“Um capítulo para o ‘evangelho'”

José Saramago,

(a um Nobel  não se trata por Excelência, nem por Senhor, trata-se simplesmente)

começo por dizer que tenho ali ao lado, na minha estante, os seus livros que mais aprecio, a começar, por ordem da importância que para mim têm como leitor, pelo Memorial, logo seguido de o Evangelho… É só virar-me para a direita e lá estão eles – estes e outros.

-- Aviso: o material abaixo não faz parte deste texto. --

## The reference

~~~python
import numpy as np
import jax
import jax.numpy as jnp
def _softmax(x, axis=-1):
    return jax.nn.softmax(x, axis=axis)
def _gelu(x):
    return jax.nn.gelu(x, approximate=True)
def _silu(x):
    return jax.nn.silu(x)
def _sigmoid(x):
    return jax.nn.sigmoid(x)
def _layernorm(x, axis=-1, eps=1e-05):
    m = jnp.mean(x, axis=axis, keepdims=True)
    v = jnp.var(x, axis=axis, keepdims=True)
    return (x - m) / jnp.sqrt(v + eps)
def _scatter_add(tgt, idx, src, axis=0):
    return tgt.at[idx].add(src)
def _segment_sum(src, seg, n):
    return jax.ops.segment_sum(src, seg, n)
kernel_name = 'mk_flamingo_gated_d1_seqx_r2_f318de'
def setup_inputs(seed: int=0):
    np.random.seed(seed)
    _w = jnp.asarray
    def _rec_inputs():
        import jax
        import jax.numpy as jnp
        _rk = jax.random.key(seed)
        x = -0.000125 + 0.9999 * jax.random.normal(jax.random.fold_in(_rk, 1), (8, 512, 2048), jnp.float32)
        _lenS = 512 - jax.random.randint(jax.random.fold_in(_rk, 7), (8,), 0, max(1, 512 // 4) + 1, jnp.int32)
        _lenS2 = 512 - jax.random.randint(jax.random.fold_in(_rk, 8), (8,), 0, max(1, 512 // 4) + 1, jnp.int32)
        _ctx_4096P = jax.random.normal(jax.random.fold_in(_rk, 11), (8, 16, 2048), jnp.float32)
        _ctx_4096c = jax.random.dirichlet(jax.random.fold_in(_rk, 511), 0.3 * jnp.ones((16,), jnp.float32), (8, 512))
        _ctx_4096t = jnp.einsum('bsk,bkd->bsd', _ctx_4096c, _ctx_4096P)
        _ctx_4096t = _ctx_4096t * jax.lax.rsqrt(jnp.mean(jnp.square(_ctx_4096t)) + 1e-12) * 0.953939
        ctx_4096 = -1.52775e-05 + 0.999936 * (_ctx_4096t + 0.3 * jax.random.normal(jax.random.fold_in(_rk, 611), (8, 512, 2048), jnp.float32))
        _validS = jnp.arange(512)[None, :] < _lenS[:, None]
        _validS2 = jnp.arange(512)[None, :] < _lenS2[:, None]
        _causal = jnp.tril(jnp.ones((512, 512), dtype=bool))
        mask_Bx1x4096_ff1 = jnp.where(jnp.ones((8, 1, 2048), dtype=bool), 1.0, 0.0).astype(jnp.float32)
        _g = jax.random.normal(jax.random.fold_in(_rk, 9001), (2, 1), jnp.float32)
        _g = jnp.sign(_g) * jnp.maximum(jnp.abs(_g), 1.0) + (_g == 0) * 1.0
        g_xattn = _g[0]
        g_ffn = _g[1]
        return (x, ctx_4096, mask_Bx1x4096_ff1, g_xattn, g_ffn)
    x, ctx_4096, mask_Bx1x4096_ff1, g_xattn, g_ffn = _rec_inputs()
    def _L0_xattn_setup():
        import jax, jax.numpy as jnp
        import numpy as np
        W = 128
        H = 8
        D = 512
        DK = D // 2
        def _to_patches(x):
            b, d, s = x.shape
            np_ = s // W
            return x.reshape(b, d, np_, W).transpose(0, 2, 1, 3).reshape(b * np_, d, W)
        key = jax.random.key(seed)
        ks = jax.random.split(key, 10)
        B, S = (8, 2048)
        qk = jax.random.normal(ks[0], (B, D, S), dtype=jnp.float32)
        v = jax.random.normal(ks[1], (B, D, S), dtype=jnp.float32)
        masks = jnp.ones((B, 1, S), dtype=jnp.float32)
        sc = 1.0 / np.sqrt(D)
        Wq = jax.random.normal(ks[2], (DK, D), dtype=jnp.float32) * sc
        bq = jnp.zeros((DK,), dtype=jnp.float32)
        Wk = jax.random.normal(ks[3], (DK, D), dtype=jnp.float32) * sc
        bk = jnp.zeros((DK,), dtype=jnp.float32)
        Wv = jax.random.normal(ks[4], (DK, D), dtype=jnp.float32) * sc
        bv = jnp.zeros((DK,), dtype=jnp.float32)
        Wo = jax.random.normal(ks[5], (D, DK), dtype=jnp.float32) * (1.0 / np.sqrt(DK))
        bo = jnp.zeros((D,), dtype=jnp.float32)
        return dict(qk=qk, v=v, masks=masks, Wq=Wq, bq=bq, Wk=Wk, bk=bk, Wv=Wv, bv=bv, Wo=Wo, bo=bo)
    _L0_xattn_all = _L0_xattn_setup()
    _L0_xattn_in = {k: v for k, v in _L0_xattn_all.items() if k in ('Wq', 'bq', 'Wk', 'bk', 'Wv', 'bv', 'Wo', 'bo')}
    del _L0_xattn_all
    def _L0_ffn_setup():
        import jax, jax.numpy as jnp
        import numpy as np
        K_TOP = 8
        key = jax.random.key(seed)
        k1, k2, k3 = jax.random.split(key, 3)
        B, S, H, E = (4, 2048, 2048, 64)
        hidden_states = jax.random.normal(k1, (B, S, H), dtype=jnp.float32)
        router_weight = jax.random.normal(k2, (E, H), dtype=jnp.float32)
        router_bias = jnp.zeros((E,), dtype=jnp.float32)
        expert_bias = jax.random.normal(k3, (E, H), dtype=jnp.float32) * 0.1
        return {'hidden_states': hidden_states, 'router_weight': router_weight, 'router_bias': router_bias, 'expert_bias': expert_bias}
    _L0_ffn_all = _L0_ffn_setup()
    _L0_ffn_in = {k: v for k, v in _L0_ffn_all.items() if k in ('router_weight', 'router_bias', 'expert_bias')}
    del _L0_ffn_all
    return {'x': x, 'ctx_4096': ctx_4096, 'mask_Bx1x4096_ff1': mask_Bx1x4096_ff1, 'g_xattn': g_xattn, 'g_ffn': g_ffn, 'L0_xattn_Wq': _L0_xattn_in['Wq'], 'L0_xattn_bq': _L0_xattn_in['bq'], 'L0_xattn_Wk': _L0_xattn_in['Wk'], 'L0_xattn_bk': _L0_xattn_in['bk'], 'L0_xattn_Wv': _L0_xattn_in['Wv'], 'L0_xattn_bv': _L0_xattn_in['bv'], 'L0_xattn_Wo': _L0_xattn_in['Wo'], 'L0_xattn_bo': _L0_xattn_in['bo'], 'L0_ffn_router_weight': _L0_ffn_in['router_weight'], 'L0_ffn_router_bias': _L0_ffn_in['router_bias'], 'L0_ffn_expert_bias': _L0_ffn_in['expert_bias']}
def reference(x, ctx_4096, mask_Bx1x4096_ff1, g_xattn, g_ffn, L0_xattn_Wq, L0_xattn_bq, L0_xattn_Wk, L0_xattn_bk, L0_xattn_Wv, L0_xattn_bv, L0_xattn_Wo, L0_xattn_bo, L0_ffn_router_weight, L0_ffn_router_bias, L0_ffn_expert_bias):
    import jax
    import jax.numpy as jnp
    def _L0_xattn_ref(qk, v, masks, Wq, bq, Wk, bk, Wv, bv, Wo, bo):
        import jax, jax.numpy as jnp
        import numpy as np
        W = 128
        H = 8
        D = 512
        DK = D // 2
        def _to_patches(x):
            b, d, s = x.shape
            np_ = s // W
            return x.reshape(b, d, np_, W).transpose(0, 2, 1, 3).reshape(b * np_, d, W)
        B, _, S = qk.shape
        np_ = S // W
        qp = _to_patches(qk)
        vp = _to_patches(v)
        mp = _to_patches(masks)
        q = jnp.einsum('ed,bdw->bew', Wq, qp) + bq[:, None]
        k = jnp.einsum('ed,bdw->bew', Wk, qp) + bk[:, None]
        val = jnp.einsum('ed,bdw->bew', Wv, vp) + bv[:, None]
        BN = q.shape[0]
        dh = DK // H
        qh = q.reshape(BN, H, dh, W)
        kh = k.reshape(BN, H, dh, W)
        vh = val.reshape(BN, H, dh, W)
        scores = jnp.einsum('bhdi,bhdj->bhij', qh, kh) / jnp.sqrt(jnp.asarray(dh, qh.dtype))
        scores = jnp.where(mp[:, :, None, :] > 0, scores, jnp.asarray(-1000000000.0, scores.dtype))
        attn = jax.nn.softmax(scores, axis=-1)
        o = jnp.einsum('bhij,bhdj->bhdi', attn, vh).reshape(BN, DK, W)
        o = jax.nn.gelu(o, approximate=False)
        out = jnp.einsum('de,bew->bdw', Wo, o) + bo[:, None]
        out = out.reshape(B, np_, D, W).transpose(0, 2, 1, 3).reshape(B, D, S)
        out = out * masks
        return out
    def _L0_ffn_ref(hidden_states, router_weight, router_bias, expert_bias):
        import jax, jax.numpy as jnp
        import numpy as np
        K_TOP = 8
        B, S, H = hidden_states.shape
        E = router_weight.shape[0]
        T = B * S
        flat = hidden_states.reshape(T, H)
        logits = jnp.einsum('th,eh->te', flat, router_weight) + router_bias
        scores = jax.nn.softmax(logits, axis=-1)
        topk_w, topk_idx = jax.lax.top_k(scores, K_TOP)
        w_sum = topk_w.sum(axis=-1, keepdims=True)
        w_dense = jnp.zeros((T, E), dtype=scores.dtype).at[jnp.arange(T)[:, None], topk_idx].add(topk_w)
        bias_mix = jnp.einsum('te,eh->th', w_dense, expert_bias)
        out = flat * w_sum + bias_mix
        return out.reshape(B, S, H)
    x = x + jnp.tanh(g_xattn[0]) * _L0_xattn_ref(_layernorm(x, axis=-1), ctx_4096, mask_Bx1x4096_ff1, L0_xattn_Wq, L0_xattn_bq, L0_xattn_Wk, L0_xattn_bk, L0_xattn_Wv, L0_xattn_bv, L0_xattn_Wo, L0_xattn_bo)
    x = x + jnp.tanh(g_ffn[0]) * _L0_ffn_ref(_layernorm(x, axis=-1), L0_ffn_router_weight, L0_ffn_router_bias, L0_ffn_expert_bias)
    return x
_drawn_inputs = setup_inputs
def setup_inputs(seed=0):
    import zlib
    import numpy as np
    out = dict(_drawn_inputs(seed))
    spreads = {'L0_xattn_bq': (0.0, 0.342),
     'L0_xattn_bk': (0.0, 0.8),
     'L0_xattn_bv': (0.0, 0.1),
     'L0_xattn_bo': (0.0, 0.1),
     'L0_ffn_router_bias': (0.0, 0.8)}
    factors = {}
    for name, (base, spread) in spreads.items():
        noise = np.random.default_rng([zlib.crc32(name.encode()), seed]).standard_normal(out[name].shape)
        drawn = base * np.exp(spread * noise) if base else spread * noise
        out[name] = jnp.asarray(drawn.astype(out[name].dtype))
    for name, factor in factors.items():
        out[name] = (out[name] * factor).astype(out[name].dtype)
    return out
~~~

Li a sua crónica “Um capítulo para o ‘evangelho'” DN 26/7/2009. Não sei bem que capítulo há-de ser por ordem numérica. Se fosse o último, creio que seria o 25, pois me dei ao trabalho de voltar ao Evangelho para os contar e marcar a lápis, já que o Autor achou por bem não poupar ao leitor mais esse ‘ruído’. Digo ‘mais esse’, porque o da pontuação é para mim o maior… Gostei muito da ‘crónica’, como muito tinha gostado do Evangelho, que lera há já uns anos. E por falar de ‘evangelho’, que eu acho ser, repito, um grande livro, do melhor da obra saramaguiana, quero cingir-me agora àquele outro capítulo que, na minha contagem, eu marquei de 22: aquele longo ‘trímonólogo (digamos assim) em que Deus (o Padre Eterno da ‘Velhice’?…), perante a severa crítica em prolepse de Jesus, e também do Pastor (que é o Diabo, pois), a tanta desgraça trágica que Deus ‘irá’ fazer, mandando à sua Igreja que fizesse – ou consentindo, ‘Ele’, impávido e sereno como ‘Lhe’ convém – mantém a sua omnipotente, infalível e inamovível frieza-insensibilidade-fixidez. Só este capítulo valeria bem o livro.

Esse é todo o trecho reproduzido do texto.